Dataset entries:
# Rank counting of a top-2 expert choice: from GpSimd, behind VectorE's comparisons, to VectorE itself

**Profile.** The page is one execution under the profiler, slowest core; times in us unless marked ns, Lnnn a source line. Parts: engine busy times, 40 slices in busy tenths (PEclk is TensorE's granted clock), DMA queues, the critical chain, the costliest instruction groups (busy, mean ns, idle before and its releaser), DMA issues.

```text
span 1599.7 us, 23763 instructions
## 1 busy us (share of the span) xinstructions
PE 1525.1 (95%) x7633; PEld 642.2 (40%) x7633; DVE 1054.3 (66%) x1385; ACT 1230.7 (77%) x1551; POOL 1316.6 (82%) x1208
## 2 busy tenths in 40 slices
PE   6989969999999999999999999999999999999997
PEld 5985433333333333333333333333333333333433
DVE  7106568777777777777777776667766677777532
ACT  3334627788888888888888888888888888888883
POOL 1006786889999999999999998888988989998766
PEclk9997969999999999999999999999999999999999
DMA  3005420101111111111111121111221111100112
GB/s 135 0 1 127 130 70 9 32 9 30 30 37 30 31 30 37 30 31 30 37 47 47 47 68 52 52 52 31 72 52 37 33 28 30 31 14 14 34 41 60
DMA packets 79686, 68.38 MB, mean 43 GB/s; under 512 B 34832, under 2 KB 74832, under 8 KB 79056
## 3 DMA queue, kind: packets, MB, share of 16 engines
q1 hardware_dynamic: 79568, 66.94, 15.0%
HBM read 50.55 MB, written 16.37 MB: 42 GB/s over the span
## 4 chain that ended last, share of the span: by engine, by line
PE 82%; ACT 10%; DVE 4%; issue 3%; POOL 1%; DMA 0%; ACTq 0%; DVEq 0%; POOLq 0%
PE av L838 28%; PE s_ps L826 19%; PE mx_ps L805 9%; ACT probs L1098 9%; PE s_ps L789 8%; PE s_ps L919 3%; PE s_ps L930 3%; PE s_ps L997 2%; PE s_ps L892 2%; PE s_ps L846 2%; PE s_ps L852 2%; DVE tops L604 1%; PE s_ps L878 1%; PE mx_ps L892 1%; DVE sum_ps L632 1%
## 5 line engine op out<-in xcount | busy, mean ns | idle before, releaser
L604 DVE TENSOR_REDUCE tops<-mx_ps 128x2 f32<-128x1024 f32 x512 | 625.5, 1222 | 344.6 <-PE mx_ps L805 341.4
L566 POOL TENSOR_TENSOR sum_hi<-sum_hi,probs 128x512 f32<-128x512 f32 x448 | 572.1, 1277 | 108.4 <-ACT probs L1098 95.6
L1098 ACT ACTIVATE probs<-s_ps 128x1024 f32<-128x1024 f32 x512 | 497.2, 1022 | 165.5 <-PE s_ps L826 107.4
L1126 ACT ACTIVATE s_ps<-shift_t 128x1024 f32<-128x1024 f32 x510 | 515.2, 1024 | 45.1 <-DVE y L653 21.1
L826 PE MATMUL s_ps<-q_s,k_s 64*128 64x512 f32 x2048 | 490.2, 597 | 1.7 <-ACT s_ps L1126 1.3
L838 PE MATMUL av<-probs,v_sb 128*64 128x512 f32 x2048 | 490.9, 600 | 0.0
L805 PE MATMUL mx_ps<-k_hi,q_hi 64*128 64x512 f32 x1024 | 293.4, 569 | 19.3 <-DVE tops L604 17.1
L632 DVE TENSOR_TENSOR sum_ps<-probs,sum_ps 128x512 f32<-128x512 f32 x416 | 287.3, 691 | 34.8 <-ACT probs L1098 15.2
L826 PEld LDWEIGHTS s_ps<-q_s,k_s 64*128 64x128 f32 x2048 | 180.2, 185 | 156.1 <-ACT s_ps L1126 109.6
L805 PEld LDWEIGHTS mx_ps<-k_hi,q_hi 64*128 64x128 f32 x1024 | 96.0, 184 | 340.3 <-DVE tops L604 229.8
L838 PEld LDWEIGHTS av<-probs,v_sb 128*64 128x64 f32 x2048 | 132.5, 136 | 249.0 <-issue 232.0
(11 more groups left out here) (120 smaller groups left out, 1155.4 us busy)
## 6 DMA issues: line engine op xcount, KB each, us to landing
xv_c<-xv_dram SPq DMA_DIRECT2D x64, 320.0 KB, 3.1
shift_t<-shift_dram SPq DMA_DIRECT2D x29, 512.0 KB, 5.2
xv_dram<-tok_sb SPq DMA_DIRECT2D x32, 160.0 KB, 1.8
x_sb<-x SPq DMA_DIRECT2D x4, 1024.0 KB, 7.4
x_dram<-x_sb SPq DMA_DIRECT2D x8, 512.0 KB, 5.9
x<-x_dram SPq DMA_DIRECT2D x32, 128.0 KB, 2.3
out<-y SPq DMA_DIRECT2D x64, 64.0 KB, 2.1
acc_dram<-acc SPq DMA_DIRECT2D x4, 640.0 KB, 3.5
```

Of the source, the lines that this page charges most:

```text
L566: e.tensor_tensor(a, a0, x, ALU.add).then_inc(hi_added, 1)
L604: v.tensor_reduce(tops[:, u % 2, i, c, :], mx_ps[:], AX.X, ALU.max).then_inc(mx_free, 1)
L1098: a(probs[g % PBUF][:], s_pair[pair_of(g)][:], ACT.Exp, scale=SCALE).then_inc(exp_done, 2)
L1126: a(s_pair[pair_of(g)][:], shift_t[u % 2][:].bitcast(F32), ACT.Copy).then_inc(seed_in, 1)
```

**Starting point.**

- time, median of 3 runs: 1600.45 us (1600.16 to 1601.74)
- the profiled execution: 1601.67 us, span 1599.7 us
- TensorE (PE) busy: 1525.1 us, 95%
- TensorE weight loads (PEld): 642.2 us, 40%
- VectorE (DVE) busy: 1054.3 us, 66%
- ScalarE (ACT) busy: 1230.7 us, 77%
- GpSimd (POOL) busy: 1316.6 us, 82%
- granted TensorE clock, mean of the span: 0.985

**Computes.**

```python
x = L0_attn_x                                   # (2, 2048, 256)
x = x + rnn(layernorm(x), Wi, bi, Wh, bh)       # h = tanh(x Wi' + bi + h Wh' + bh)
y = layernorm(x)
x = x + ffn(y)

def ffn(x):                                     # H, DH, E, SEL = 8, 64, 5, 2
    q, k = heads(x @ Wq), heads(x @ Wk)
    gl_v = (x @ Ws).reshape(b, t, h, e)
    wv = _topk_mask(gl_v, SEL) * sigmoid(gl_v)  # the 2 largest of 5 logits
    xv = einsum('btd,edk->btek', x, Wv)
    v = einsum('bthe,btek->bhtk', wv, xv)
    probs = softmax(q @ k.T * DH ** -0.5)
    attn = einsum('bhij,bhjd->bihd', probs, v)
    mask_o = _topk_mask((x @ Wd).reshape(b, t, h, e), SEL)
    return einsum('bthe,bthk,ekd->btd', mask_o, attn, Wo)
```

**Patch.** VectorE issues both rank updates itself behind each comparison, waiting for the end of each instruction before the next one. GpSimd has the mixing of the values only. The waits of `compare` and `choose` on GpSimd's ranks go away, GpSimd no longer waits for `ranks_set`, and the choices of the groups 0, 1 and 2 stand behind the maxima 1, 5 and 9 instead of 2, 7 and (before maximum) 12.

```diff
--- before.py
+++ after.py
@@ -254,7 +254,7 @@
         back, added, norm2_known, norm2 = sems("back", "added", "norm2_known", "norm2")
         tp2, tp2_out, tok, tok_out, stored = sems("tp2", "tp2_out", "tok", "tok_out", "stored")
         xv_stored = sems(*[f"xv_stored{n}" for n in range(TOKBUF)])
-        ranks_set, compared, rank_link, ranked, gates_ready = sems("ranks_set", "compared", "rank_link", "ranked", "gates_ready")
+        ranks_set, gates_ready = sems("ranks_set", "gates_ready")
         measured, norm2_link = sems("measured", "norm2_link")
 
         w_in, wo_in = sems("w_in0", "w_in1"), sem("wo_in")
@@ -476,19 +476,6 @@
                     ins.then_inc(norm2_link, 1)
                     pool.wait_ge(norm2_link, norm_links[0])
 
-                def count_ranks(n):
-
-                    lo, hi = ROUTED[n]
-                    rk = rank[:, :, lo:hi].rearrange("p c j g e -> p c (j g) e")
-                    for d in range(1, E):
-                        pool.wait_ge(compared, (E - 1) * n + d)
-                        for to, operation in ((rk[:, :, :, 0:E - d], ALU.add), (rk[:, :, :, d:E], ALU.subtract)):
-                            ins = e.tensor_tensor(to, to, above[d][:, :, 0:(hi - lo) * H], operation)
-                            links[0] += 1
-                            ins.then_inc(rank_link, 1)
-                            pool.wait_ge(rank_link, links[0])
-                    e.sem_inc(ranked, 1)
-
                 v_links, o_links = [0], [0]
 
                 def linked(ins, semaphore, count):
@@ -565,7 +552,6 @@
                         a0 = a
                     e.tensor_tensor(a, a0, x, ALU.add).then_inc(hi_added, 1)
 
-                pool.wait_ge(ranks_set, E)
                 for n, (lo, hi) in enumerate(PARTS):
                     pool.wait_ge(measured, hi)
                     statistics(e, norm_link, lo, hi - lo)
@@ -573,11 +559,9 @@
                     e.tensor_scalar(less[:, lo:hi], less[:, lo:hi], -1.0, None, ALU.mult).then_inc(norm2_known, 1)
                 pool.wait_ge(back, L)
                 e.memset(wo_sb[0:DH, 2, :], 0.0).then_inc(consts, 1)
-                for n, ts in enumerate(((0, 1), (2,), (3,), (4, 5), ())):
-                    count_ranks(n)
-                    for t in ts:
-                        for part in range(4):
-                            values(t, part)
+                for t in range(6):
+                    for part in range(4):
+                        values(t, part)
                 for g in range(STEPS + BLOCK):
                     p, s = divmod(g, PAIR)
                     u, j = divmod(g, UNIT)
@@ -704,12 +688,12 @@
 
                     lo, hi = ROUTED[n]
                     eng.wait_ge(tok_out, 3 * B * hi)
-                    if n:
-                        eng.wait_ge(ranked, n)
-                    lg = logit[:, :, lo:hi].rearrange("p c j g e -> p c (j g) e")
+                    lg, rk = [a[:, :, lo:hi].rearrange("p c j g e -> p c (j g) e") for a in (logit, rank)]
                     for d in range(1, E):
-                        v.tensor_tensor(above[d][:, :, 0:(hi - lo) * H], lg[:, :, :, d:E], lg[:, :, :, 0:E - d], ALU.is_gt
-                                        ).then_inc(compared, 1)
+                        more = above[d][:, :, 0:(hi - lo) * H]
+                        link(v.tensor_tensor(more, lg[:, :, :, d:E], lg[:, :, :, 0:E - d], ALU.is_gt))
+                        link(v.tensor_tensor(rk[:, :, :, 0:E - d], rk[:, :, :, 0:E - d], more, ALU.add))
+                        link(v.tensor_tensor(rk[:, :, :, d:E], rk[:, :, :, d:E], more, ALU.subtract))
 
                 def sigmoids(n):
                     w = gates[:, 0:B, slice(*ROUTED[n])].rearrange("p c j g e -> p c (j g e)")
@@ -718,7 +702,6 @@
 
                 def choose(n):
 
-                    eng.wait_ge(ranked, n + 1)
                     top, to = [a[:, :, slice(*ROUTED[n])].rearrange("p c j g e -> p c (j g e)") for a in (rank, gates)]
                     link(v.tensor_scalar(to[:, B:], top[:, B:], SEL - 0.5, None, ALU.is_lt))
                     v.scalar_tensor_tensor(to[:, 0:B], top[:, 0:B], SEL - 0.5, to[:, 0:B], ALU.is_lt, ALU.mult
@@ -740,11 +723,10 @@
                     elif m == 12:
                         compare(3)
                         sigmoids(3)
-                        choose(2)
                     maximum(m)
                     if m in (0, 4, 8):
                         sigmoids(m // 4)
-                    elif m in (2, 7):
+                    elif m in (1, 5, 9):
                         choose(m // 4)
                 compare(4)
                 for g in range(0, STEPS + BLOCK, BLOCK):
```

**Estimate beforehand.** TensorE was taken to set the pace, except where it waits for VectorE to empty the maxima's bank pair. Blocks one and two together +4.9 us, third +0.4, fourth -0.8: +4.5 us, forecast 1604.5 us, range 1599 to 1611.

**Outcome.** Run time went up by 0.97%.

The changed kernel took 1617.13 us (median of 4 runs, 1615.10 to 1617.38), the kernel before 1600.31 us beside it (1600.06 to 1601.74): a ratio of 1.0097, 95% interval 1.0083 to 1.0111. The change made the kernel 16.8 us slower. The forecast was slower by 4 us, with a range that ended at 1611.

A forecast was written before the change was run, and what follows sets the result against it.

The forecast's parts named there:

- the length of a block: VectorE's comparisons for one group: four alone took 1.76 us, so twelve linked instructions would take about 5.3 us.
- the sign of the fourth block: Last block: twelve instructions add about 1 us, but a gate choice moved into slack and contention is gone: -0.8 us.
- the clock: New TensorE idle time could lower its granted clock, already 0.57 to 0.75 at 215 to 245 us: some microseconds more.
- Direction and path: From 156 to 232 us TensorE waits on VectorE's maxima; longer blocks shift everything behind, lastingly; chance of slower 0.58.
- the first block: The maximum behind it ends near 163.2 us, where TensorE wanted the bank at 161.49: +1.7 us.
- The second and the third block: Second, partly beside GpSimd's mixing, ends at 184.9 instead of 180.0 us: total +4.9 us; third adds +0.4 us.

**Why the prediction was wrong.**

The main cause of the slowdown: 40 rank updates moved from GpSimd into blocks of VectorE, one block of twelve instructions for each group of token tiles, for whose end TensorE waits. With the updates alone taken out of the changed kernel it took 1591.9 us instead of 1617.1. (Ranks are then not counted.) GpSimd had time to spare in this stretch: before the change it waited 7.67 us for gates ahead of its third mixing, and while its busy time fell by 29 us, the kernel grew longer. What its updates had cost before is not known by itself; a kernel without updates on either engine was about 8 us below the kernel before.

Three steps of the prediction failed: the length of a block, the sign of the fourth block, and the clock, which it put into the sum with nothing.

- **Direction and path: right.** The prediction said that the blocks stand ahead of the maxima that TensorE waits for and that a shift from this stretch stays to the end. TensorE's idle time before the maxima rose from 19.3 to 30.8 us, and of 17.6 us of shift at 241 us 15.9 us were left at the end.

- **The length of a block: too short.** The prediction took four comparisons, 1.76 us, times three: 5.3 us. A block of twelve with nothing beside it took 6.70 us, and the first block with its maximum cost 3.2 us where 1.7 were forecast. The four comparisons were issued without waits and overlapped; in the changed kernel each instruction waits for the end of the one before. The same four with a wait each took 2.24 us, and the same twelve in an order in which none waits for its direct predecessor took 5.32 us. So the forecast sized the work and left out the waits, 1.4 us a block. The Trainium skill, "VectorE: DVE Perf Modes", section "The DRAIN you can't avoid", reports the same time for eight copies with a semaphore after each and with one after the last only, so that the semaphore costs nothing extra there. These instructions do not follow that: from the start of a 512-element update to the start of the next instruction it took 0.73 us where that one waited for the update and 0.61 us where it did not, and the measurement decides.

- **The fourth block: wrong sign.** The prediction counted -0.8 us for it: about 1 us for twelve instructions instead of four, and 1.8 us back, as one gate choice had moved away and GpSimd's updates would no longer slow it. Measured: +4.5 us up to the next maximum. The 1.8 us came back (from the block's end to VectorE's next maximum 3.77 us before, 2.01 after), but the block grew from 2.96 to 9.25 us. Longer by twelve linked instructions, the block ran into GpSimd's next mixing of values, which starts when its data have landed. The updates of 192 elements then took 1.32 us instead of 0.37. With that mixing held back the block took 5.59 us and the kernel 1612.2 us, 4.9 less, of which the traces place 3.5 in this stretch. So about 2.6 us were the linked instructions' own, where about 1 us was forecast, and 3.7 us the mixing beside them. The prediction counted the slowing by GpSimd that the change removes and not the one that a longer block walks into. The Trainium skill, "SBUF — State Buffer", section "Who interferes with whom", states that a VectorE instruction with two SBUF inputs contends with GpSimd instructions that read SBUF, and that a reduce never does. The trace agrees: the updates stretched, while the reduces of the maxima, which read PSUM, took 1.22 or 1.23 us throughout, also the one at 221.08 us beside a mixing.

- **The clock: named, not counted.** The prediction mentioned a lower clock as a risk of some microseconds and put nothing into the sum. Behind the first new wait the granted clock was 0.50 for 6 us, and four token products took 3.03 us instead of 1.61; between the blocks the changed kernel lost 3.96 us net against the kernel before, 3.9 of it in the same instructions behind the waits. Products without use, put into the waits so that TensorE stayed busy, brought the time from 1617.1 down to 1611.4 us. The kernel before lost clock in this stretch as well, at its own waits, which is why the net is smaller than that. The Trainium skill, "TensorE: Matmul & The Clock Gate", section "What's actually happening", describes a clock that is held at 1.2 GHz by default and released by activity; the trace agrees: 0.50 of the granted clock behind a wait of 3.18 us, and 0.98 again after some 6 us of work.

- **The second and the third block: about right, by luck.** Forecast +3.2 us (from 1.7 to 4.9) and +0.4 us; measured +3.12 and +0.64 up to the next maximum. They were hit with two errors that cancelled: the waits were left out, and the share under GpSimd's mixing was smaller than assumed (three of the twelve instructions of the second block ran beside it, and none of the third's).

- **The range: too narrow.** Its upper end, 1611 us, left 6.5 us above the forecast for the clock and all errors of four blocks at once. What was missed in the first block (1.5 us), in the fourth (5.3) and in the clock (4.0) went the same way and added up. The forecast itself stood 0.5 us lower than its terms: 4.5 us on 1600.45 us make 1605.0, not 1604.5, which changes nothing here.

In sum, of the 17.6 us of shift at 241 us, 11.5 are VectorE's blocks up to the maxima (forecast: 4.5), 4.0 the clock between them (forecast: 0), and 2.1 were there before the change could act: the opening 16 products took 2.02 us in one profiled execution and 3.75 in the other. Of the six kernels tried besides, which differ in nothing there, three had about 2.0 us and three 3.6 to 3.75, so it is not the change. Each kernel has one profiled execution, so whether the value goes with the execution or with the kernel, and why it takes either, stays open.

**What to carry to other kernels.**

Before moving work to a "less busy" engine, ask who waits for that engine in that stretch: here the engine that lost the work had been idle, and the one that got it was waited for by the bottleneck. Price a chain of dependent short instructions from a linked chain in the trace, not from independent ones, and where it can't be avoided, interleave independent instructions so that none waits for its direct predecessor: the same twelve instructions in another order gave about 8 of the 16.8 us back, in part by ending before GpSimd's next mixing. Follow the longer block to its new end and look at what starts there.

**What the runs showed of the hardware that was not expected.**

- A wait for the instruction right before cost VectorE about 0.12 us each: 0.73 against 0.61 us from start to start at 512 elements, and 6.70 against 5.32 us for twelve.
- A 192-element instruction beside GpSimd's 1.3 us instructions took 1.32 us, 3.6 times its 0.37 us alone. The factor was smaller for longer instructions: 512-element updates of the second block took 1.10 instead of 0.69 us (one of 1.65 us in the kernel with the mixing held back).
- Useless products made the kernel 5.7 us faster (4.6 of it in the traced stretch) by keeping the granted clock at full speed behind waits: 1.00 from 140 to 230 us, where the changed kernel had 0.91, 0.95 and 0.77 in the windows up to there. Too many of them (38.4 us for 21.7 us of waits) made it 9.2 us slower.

Task requirements:
Gather all lines from the records above in which "btek" appears.

Exercise result:
    xv = einsum('btd,edk->btek', x, Wv)
    v = einsum('bthe,btek->bhtk', wv, xv)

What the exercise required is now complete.